*What is needed*
Extract exactly those lines that lie between the start of the material and the line with "the new key.", including both boundary lines and no others.

*Data for this task*
━━━━━━

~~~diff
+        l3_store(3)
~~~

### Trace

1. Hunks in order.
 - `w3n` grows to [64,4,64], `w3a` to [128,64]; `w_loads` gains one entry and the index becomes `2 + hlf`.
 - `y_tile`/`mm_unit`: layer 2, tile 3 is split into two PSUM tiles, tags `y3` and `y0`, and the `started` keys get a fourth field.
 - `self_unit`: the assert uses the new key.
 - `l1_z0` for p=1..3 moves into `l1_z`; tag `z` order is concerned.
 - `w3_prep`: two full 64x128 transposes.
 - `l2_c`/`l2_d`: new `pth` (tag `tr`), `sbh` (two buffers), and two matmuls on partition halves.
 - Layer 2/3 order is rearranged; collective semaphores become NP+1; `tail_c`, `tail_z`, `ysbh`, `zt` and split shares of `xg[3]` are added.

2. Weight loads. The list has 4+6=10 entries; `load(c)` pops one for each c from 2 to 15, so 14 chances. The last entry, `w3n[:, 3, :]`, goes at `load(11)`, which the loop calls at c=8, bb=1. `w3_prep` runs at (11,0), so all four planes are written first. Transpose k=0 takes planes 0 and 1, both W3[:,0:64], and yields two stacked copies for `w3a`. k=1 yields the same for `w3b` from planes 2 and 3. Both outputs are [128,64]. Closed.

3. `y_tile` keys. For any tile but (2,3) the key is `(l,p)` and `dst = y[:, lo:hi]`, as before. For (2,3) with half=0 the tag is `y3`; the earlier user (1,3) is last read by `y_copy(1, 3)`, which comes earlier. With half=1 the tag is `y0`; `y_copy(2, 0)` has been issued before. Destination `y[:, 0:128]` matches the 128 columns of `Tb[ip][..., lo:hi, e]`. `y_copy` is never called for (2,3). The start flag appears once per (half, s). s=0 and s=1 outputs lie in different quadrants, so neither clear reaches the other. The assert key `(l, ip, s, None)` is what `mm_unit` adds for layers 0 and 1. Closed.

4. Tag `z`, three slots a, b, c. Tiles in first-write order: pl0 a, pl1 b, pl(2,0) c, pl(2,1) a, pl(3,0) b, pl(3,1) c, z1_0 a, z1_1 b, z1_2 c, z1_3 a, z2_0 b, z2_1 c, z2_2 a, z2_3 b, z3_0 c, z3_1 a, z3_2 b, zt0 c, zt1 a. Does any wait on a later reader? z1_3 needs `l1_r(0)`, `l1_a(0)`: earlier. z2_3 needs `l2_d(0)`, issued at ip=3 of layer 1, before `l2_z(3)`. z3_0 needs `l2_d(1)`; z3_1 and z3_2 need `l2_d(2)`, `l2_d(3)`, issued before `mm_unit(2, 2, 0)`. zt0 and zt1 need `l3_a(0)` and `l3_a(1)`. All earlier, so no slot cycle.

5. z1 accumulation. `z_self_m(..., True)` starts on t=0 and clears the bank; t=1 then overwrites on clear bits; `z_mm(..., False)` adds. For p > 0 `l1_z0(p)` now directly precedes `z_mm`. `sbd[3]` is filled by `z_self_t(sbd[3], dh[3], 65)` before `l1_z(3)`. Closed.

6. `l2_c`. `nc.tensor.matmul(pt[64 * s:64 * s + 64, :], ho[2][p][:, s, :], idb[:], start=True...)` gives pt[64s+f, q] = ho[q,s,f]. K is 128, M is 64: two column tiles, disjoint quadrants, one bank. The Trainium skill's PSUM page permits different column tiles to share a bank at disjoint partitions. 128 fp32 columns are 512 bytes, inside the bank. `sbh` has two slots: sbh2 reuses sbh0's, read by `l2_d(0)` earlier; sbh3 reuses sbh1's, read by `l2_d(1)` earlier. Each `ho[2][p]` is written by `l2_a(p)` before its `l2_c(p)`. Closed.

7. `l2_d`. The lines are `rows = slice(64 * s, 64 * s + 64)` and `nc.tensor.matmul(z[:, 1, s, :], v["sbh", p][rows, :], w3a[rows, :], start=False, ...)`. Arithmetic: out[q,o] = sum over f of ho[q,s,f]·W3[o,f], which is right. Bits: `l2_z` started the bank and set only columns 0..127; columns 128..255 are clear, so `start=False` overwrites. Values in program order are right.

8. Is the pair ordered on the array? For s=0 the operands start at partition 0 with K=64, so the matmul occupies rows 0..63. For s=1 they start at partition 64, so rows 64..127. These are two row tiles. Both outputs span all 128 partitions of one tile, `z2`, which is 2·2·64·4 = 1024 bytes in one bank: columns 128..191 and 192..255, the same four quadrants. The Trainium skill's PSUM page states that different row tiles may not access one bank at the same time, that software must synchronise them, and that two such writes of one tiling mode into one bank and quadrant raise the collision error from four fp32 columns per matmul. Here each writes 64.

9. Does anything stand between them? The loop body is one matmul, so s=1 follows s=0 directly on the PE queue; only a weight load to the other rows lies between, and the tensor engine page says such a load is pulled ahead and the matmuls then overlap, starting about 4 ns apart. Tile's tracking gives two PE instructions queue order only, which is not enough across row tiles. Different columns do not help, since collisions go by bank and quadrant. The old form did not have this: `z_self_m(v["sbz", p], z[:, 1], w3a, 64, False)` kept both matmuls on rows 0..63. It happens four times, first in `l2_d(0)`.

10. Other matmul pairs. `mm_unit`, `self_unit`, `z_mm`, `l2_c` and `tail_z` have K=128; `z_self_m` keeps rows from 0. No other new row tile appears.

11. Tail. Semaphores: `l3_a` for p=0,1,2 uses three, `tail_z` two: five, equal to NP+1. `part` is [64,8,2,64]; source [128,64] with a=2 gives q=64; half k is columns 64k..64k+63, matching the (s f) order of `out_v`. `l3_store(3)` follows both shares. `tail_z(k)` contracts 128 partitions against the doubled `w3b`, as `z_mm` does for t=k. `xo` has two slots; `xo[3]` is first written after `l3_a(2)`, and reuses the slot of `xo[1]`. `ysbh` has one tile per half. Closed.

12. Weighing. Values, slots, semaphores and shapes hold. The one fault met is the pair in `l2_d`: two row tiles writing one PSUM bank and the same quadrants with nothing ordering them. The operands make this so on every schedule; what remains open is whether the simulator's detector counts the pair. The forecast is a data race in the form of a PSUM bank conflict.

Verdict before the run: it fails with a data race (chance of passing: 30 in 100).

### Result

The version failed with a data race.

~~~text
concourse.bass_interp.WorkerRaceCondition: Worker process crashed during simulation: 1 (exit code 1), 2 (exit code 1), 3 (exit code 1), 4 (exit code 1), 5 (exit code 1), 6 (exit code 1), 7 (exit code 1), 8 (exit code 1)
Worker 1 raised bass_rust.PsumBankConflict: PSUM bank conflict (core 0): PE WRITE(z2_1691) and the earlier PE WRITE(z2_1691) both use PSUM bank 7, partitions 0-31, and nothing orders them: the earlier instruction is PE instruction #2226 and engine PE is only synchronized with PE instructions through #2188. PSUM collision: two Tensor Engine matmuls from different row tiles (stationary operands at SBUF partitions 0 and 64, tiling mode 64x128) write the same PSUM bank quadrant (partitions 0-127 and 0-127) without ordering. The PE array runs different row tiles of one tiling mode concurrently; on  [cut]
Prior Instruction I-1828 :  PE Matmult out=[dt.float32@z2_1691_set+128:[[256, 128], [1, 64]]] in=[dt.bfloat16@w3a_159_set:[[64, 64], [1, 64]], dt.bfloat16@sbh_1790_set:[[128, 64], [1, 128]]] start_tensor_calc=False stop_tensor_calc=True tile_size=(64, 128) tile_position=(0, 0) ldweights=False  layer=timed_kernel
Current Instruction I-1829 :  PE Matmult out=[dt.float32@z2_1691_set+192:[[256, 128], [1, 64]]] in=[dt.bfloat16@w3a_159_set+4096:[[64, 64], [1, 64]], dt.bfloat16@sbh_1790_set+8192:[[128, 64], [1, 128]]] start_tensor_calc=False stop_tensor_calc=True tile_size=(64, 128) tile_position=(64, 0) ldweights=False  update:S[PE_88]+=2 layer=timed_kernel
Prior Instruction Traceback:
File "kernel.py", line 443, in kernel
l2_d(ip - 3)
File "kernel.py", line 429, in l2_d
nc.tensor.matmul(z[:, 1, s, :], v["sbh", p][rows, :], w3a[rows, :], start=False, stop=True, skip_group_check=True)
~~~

━━━━━━

*Answer area*
~~~diff
+        l3_store(3)
~~~

### Trace

1. Hunks in order.
 - `w3n` grows to [64,4,64], `w3a` to [128,64]; `w_loads` gains one entry and the index becomes `2 + hlf`.
 - `y_tile`/`mm_unit`: layer 2, tile 3 is split into two PSUM tiles, tags `y3` and `y0`, and the `started` keys get a fourth field.
 - `self_unit`: the assert uses the new key.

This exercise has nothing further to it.